Provided information:
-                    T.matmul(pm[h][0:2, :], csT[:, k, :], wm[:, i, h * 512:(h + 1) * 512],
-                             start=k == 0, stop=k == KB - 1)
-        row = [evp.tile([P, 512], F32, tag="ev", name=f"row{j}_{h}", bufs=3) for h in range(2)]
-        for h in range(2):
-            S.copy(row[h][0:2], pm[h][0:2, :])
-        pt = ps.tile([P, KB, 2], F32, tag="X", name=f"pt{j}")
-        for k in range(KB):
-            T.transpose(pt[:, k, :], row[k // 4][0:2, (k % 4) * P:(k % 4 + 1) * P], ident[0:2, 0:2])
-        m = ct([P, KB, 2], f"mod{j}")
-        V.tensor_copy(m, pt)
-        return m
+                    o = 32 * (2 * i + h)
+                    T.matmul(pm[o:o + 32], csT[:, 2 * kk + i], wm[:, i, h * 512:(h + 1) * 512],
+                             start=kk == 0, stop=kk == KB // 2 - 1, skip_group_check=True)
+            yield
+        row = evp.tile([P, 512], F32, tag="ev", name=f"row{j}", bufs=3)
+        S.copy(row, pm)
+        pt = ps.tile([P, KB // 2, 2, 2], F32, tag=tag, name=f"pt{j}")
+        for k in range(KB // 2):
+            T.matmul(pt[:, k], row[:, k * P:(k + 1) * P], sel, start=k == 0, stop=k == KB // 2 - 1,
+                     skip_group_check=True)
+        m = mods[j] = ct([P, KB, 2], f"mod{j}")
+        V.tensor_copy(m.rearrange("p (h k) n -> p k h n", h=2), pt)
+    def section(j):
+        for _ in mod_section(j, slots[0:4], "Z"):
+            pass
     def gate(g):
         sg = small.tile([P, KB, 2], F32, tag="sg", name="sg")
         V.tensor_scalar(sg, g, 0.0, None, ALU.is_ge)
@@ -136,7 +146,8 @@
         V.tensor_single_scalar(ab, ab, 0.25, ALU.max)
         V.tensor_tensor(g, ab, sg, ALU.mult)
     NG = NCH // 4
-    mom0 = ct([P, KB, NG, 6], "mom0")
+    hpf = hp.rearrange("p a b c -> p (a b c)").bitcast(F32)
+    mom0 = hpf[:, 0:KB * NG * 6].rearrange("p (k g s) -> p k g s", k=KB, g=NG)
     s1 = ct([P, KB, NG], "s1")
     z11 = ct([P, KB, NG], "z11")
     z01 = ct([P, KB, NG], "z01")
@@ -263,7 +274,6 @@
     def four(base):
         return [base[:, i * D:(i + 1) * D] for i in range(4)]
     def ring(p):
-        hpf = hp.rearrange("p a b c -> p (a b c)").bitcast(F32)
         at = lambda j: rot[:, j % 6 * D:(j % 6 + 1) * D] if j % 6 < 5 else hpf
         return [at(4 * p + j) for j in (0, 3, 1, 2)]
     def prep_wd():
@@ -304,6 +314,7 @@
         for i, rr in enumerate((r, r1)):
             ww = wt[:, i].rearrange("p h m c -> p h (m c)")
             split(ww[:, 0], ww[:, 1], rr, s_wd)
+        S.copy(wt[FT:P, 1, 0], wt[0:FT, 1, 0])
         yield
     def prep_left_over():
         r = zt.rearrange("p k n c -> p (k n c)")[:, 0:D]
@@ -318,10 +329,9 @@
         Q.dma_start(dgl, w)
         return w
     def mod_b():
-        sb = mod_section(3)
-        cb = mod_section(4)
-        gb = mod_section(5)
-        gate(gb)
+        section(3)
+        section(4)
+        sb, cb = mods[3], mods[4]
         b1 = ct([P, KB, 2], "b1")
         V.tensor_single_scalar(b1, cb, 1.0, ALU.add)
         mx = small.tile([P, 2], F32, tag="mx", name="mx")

Your objective: The entire listing must be repeated without a single change.

Answer for this exercise:
-                    T.matmul(pm[h][0:2, :], csT[:, k, :], wm[:, i, h * 512:(h + 1) * 512],
-                             start=k == 0, stop=k == KB - 1)
-        row = [evp.tile([P, 512], F32, tag="ev", name=f"row{j}_{h}", bufs=3) for h in range(2)]
-        for h in range(2):
-            S.copy(row[h][0:2], pm[h][0:2, :])
-        pt = ps.tile([P, KB, 2], F32, tag="X", name=f"pt{j}")
-        for k in range(KB):
-            T.transpose(pt[:, k, :], row[k // 4][0:2, (k % 4) * P:(k % 4 + 1) * P], ident[0:2, 0:2])
-        m = ct([P, KB, 2], f"mod{j}")
-        V.tensor_copy(m, pt)
-        return m
+                    o = 32 * (2 * i + h)
+                    T.matmul(pm[o:o + 32], csT[:, 2 * kk + i], wm[:, i, h * 512:(h + 1) * 512],
+                             start=kk == 0, stop=kk == KB // 2 - 1, skip_group_check=True)
+            yield
+        row = evp.tile([P, 512], F32, tag="ev", name=f"row{j}", bufs=3)
+        S.copy(row, pm)
+        pt = ps.tile([P, KB // 2, 2, 2], F32, tag=tag, name=f"pt{j}")
+        for k in range(KB // 2):
+            T.matmul(pt[:, k], row[:, k * P:(k + 1) * P], sel, start=k == 0, stop=k == KB // 2 - 1,
+                     skip_group_check=True)
+        m = mods[j] = ct([P, KB, 2], f"mod{j}")
+        V.tensor_copy(m.rearrange("p (h k) n -> p k h n", h=2), pt)
+    def section(j):
+        for _ in mod_section(j, slots[0:4], "Z"):
+            pass
     def gate(g):
         sg = small.tile([P, KB, 2], F32, tag="sg", name="sg")
         V.tensor_scalar(sg, g, 0.0, None, ALU.is_ge)
@@ -136,7 +146,8 @@
         V.tensor_single_scalar(ab, ab, 0.25, ALU.max)
         V.tensor_tensor(g, ab, sg, ALU.mult)
     NG = NCH // 4
-    mom0 = ct([P, KB, NG, 6], "mom0")
+    hpf = hp.rearrange("p a b c -> p (a b c)").bitcast(F32)
+    mom0 = hpf[:, 0:KB * NG * 6].rearrange("p (k g s) -> p k g s", k=KB, g=NG)
     s1 = ct([P, KB, NG], "s1")
     z11 = ct([P, KB, NG], "z11")
     z01 = ct([P, KB, NG], "z01")
@@ -263,7 +274,6 @@
     def four(base):
         return [base[:, i * D:(i + 1) * D] for i in range(4)]
     def ring(p):
-        hpf = hp.rearrange("p a b c -> p (a b c)").bitcast(F32)
         at = lambda j: rot[:, j % 6 * D:(j % 6 + 1) * D] if j % 6 < 5 else hpf
         return [at(4 * p + j) for j in (0, 3, 1, 2)]
     def prep_wd():
@@ -304,6 +314,7 @@
         for i, rr in enumerate((r, r1)):
             ww = wt[:, i].rearrange("p h m c -> p h (m c)")
             split(ww[:, 0], ww[:, 1], rr, s_wd)
+        S.copy(wt[FT:P, 1, 0], wt[0:FT, 1, 0])
         yield
     def prep_left_over():
         r = zt.rearrange("p k n c -> p (k n c)")[:, 0:D]
@@ -318,10 +329,9 @@
         Q.dma_start(dgl, w)
         return w
     def mod_b():
-        sb = mod_section(3)
-        cb = mod_section(4)
-        gb = mod_section(5)
-        gate(gb)
+        section(3)
+        section(4)
+        sb, cb = mods[3], mods[4]
         b1 = ct([P, KB, 2], "b1")
         V.tensor_single_scalar(b1, cb, 1.0, ALU.add)
         mx = small.tile([P, 2], F32, tag="mx", name="mx")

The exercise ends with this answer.